So why is Shanxi pasta so famous?
First of all, it depends on the geographical environment in which Shanxi is located. Shanxi is located in the Loess Plateau, with Taihang Mountain in the east, Luliang Mountain and Yellow River in the west and south. Most areas in the territory are above 1500 meters above sea level, which is a typical mountainous plateau widely covered by loess. The terrain is high in the northeast and low in the southwest, and the mountainous area accounts for more than 80% of the total area. Here, I would like to give you a brief introduction to the topography in Shanxi: Jinnan basin, southeastern Shanxi intermountain basin, southeastern Shanxi mountainous region, Jinzhong Pingchuan basin, northwestern Shanxi alpine region, northern Shanxi mountainous region and western Shanxi loess hilly region. Through the above brief introduction to the geographical environment in Shanxi, you can actually see at a glance that most of them are either mountain basins or alpine hilly regions in Shanxi, and these mountainous landforms are not as abundant as those in Guizhou, Yunnan, but covered with loess, with loose soil.

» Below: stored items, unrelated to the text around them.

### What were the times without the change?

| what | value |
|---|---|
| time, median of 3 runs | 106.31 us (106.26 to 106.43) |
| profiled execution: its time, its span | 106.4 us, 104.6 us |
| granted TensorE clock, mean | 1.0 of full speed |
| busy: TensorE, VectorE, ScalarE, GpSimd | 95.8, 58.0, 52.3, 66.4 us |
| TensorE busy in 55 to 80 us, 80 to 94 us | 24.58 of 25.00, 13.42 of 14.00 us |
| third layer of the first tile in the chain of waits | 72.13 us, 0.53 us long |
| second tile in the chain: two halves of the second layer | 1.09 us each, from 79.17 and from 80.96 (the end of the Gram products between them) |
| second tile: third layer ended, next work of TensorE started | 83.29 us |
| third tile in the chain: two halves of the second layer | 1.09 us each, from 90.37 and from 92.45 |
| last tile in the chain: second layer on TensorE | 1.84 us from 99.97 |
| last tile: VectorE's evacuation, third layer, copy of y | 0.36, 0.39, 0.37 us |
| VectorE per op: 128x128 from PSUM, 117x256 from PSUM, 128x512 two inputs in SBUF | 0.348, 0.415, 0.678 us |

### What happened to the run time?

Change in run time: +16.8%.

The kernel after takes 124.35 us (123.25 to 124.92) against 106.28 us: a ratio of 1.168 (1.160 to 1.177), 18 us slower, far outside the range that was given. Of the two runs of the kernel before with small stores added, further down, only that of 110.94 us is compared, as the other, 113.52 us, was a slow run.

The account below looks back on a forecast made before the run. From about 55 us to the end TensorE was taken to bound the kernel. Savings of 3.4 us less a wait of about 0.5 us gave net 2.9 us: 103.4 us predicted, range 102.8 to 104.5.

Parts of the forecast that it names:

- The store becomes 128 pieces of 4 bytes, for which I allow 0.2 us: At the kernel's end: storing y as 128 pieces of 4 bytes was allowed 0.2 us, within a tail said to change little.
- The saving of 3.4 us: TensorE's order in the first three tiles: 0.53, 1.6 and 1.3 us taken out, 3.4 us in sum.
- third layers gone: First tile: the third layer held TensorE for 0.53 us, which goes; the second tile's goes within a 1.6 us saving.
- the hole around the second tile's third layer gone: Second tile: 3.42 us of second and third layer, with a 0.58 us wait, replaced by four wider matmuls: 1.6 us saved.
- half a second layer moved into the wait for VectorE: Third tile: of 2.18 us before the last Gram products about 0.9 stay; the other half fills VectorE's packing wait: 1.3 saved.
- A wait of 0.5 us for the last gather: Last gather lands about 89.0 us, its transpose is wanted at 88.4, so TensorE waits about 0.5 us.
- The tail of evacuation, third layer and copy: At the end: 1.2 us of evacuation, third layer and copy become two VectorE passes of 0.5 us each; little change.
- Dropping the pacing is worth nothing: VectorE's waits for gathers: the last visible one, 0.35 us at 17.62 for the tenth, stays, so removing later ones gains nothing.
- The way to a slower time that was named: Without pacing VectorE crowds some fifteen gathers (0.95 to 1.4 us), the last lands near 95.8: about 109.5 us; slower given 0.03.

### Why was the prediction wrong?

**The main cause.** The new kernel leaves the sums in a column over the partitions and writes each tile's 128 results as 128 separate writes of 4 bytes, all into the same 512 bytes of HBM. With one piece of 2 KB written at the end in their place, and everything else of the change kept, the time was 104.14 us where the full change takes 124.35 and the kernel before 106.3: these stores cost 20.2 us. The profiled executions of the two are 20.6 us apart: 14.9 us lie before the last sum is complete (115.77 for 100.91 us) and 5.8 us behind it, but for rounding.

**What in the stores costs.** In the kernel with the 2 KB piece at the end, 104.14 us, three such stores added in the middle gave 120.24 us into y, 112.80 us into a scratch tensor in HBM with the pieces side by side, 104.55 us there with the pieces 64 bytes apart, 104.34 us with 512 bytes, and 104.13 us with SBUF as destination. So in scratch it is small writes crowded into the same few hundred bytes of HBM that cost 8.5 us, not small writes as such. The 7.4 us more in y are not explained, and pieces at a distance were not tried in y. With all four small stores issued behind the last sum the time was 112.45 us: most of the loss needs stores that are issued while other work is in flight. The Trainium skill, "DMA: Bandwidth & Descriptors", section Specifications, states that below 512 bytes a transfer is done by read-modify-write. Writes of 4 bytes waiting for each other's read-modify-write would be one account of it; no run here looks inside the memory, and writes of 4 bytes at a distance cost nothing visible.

Secondly, Shanxi is an arid and semi-arid area, which is seriously short of water, and the saline-alkali land is widely distributed. Even in the past winter, we can see that large tracts of wasteland are all white. This terrain has led to more fluoride and saline-alkali water in most parts of Shanxi, which is "hard water" in local terms, and even the water in many places tastes salty in the past. Under such water quality conditions, it is not conducive to the growth of crops.
Therefore, restricted by the geographical environment, since ancient times, Shanxi has mainly planted drought-tolerant crops such as sorghum, corn and wheat. In the Ming and Qing Dynasties, Shanxi people began to plant potatoes, beans, cotton and other crops according to the characteristics of local natural conditions, and planted more naked oats, potatoes and flax in the alpine region of northwest Shanxi.
Since ancient times, farming customs have influenced the eating habits of Shanxi people, and planting more sorghum and wheat has led to the fact that Shanxi people's diet is mainly pasta; However, the geographical environment that is not conducive to vegetable cultivation has caused a single variety of vegetables, and people have turned to work hard on pasta patterns and seasoning.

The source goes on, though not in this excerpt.